私個人の考えでは、これはありえないことです。
地元の人のことを考えてない、目の前の快楽しか考えられないのか、いまだに他人事でしかないのかなど、その人の行動を否定する言葉はたくさん思い浮かびます。
でも、そのことを責めたところで、私からしたらありえない行動を取るその人は行動を改めるのか?
おそらく、責められていると思ったその人は反発したくなる。結果、聞く耳を持たず遊び続けるでしょう。
それに、口に出して批判をしなかったとしても、その人に対して悪い感情を持つことは、自分の心をチクリと痛めるのです。

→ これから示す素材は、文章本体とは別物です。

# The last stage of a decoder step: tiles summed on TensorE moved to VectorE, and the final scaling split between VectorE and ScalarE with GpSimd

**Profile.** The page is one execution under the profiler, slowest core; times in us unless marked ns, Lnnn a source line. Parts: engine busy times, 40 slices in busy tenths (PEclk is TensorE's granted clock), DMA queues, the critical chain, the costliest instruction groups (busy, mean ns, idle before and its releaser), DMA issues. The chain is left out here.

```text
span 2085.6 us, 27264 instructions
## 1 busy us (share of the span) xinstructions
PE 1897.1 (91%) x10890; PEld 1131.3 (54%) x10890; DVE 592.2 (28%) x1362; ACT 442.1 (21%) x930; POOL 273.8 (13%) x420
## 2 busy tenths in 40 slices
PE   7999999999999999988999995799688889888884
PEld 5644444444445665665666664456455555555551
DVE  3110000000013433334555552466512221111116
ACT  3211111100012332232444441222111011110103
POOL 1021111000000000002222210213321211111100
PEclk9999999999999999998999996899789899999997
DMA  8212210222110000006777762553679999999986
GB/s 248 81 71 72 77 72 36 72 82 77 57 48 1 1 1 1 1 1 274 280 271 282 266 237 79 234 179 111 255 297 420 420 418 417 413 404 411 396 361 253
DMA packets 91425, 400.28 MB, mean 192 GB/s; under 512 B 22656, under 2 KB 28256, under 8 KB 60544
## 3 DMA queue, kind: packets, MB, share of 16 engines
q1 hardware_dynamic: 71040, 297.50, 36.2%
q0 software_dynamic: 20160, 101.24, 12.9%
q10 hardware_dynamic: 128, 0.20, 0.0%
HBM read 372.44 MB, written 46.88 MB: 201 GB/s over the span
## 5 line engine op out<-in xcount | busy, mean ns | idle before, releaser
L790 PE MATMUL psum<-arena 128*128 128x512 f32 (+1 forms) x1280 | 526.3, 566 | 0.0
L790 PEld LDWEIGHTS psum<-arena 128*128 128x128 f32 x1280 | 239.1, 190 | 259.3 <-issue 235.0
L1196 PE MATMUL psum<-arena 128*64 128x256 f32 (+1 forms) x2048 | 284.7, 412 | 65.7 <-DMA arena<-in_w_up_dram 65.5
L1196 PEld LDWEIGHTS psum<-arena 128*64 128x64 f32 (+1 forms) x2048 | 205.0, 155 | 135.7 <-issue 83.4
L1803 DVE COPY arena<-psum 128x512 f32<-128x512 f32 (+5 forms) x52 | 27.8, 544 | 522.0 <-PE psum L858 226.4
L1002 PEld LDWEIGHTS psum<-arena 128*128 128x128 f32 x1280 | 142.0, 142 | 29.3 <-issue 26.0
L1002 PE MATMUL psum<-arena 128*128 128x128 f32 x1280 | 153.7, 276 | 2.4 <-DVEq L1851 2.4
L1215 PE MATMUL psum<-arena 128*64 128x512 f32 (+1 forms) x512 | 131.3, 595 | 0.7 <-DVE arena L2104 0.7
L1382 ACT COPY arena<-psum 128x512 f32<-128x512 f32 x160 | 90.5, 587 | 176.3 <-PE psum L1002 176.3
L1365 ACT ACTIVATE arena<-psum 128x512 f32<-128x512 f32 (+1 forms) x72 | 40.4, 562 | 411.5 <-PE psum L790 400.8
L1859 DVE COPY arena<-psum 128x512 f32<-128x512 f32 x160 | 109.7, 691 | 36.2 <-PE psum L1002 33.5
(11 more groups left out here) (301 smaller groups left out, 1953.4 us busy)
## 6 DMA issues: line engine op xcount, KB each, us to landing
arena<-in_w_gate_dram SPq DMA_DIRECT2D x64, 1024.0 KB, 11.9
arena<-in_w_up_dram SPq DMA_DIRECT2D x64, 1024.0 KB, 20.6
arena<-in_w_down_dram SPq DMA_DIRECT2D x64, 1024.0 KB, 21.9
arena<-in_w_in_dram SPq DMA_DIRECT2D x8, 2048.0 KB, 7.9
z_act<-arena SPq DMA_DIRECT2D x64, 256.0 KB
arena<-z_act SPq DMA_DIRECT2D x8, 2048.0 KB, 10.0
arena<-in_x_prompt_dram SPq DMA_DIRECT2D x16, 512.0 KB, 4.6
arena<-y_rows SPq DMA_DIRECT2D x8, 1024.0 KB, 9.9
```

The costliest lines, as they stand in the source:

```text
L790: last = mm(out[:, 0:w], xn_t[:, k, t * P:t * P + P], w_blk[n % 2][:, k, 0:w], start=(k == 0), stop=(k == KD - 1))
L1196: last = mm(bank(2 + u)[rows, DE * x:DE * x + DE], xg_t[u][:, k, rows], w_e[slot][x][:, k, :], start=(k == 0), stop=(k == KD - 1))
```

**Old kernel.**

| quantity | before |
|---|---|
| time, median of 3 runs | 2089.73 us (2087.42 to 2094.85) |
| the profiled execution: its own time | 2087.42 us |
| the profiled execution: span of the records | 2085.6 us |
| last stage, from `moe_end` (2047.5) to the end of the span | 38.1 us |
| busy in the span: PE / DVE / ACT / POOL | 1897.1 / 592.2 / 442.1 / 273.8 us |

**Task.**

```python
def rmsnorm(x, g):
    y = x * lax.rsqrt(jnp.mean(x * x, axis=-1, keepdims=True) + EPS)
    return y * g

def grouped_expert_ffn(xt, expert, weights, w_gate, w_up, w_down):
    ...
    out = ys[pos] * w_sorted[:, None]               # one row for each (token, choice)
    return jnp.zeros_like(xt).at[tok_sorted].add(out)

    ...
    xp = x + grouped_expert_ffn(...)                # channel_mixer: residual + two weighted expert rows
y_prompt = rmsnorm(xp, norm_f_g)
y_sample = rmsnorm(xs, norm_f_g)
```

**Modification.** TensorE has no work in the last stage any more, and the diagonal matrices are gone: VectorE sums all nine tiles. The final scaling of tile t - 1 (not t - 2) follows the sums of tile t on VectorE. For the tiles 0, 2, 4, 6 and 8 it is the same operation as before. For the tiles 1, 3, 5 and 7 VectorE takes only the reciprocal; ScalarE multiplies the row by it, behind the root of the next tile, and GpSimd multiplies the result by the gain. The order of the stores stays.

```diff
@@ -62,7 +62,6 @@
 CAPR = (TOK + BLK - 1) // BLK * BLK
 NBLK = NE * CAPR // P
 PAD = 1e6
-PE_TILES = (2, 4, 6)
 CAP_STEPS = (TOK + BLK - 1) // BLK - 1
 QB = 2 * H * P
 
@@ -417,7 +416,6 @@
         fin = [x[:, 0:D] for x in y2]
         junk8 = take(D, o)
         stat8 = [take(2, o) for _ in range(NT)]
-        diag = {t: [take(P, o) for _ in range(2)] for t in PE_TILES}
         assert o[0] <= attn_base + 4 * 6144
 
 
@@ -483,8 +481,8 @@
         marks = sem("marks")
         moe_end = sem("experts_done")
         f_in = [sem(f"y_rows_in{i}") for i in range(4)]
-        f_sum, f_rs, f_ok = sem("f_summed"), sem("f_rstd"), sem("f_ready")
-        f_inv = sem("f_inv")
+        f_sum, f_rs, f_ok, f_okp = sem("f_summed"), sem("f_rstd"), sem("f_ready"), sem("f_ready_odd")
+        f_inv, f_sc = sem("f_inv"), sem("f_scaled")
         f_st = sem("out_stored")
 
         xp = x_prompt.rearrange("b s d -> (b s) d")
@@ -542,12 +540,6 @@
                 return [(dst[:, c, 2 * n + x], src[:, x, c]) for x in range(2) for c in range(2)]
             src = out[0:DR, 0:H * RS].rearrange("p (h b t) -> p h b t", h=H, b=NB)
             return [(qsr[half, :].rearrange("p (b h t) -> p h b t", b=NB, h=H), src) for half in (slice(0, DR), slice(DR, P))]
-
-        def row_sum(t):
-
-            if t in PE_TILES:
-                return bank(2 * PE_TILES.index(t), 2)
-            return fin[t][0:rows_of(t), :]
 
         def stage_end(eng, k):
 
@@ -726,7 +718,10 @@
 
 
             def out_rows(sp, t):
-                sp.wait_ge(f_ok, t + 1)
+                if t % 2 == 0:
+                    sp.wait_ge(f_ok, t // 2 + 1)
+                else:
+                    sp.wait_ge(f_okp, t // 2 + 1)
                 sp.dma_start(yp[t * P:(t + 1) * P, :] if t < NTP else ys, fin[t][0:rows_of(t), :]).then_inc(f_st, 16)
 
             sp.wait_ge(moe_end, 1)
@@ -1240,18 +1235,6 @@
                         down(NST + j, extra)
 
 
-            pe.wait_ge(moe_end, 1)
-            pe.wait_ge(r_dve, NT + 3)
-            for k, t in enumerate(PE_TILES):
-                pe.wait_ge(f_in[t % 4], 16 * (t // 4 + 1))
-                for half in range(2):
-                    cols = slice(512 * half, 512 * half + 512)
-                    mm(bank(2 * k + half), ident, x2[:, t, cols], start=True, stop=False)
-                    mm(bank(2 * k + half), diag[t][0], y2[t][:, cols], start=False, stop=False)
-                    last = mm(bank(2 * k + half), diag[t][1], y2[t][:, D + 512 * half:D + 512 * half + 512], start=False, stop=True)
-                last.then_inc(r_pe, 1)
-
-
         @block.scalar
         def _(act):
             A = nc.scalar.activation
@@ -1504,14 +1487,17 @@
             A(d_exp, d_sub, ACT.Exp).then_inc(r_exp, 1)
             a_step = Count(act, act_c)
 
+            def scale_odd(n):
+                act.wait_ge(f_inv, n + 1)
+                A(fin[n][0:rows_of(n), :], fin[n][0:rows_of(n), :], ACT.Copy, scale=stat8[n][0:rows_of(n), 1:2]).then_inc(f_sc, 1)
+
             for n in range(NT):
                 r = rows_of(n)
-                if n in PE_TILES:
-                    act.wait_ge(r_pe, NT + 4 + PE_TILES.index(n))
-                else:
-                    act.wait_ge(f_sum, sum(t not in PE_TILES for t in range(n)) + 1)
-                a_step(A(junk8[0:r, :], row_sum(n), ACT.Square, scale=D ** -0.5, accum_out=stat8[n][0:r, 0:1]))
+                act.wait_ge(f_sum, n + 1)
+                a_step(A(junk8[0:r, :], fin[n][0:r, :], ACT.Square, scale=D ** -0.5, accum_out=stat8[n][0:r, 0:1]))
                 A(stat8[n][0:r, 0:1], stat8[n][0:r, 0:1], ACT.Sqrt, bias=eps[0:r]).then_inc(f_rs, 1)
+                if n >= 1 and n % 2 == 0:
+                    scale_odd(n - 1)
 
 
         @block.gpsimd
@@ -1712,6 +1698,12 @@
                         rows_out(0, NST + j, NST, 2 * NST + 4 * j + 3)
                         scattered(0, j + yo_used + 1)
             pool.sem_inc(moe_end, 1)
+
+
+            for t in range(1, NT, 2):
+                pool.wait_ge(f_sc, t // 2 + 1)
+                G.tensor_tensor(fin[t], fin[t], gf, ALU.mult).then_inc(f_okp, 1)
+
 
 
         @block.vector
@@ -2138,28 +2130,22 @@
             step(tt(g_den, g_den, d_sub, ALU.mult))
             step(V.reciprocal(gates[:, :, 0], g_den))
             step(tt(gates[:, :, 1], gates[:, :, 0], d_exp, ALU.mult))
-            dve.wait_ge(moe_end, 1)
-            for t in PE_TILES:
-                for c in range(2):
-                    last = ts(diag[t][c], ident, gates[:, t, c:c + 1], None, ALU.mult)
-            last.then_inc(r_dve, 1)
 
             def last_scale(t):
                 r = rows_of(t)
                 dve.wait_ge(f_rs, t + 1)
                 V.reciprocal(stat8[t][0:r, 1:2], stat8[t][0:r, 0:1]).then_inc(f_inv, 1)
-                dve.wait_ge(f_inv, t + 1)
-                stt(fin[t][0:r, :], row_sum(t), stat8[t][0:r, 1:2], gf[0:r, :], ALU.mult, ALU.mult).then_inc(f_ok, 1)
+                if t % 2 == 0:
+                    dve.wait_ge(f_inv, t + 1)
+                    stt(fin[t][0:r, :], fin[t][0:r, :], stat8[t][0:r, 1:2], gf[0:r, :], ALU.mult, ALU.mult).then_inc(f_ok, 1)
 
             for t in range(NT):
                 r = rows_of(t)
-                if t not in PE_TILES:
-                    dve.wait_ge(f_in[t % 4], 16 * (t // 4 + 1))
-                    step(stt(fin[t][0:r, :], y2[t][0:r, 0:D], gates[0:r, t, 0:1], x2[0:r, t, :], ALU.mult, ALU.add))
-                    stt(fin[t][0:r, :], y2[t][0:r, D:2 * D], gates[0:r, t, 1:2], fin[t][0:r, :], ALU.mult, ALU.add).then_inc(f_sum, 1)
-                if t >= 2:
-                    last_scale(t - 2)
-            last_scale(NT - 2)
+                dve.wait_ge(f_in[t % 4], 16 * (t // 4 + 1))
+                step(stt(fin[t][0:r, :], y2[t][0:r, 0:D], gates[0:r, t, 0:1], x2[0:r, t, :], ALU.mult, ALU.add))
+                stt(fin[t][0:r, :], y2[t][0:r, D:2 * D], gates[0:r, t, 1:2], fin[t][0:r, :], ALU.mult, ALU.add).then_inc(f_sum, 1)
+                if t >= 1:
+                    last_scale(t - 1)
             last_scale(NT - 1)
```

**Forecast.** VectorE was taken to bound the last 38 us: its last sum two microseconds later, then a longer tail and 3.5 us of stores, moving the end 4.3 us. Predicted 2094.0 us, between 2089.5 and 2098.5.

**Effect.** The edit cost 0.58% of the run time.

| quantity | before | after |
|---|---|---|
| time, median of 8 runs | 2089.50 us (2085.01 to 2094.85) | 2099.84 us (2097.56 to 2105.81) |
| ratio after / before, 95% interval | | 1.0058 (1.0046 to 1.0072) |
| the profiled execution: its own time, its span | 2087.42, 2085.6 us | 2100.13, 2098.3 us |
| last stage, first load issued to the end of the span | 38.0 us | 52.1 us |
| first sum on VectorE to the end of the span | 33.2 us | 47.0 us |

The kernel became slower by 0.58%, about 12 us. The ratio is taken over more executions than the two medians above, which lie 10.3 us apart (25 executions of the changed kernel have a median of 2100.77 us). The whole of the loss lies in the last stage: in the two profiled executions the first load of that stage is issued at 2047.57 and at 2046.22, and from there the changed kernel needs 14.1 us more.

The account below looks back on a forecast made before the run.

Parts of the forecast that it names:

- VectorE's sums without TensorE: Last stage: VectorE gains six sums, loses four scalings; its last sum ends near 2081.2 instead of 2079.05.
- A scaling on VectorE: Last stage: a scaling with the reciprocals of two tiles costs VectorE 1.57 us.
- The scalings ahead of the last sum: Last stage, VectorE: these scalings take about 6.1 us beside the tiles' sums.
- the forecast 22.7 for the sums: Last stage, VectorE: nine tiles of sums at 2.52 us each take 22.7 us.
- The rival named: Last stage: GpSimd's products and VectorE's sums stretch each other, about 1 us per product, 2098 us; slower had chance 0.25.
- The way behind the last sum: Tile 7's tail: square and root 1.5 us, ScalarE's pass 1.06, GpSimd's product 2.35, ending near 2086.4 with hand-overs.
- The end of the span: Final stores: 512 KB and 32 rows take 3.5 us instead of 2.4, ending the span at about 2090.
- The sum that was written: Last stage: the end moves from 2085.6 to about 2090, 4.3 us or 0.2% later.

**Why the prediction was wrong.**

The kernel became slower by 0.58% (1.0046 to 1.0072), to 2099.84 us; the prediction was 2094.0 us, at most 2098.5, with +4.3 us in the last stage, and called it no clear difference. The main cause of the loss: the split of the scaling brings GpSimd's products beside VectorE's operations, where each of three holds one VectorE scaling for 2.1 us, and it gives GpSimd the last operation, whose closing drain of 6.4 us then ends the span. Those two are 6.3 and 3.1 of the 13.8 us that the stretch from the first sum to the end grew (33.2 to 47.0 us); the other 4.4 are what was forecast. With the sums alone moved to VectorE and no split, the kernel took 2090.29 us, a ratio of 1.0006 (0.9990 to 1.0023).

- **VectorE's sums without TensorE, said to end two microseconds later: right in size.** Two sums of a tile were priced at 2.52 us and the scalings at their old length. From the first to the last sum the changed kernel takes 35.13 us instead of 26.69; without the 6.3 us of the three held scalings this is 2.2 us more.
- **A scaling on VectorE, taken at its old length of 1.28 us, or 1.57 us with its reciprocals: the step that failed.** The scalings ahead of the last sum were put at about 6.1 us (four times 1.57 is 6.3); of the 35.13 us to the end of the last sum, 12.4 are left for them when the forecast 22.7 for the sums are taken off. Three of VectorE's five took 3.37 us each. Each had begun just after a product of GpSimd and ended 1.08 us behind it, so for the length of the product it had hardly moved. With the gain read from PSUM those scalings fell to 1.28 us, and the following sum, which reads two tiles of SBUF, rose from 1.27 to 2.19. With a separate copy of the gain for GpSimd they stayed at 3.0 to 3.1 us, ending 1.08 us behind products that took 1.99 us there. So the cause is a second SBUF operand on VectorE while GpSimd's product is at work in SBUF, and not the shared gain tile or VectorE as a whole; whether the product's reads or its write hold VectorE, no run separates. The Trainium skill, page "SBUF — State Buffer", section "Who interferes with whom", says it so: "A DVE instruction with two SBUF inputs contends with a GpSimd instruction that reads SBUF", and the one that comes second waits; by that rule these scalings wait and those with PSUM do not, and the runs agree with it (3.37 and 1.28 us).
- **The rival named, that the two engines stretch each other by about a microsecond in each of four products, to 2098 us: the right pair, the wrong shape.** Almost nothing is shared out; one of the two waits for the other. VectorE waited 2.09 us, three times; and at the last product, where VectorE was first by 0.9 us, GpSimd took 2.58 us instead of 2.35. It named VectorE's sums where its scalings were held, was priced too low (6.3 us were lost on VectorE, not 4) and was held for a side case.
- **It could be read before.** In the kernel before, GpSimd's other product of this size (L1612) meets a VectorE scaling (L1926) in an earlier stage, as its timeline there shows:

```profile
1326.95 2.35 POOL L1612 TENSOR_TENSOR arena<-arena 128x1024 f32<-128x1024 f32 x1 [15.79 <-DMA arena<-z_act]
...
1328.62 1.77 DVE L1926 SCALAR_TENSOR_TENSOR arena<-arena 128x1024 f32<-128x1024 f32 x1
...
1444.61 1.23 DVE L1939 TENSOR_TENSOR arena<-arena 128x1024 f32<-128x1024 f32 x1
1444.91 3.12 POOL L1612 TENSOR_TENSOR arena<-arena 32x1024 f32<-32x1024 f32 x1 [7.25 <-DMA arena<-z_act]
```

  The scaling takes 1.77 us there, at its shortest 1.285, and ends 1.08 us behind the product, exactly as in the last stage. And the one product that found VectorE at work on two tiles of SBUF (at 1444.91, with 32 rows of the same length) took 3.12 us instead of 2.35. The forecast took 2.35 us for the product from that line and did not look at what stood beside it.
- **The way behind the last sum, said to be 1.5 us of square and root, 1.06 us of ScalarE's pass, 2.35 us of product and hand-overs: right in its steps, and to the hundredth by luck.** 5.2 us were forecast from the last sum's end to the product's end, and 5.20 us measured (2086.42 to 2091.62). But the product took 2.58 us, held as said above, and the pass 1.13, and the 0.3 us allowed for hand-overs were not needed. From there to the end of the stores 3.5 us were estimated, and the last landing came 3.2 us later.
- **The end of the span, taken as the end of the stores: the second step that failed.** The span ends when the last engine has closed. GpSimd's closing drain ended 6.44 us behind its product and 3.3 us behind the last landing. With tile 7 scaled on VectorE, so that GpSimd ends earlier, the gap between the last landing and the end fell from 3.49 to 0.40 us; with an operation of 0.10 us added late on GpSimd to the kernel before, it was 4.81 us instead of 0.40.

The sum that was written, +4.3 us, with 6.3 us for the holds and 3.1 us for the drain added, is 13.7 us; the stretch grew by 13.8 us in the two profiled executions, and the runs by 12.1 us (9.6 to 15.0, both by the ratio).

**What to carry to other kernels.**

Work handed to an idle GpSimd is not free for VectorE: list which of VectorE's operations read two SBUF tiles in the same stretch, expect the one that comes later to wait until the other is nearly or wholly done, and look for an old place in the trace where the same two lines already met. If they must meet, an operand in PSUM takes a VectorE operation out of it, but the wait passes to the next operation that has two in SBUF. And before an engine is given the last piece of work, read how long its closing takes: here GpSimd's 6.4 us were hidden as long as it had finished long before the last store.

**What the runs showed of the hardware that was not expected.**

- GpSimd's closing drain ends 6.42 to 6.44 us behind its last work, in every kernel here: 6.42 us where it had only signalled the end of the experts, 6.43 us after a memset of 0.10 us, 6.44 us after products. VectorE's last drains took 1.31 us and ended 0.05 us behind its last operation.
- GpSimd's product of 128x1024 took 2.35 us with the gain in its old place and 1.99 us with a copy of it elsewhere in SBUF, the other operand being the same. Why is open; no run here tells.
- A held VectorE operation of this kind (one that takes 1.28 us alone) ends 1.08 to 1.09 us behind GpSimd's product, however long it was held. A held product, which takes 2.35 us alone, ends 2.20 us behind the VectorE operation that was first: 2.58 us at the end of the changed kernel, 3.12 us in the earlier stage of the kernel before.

じゃあ、その人のことを悪く思ってはいけない、どんな人であっても肯定しなければならないのか?
そんなことはないはずです。
自分や周りの人の命を守る行動を取ることが大事なのはたぶん間違いないことだし、自分自身の「なんか嫌だなぁ」という思いに背を向けて、無理に相手を肯定しようとするのも、違うと思います。
ならばどうするのか?
到底受け入れられないことがあったとしても、肯定するでもなく、否定するでもなく、ただ存在することは認める。
受け入れるではなく、受け止める。
その上で、自分ができることをただやる。
何ができるのかは、人や立場によって様々です。先ほどの自粛から逃れて旅行に行ってしまう人の例なら、「施設を閉鎖する」「観光地付近でパトロールをする」「不安を取り除く心のケアをする」「家で一緒に楽しむ」「誘われても一緒に出かけない」・・・ほかにもたくさんあると思います。
受け入れられないようなことって、つい拒否感が前面に出てしまう。
なかば反射的に気持ちが動いてしまって、対象を否定する方に気持ちが向いてしまいます。
しかし、嫌だからといって、存在そのものを否定しても、何も解決しません。
だから、そのことの良し悪しは別にして、存在自体は一度認める。
わかっていても、難しい。つくづく思いますが、できるようになりたいなと思う今日この頃です。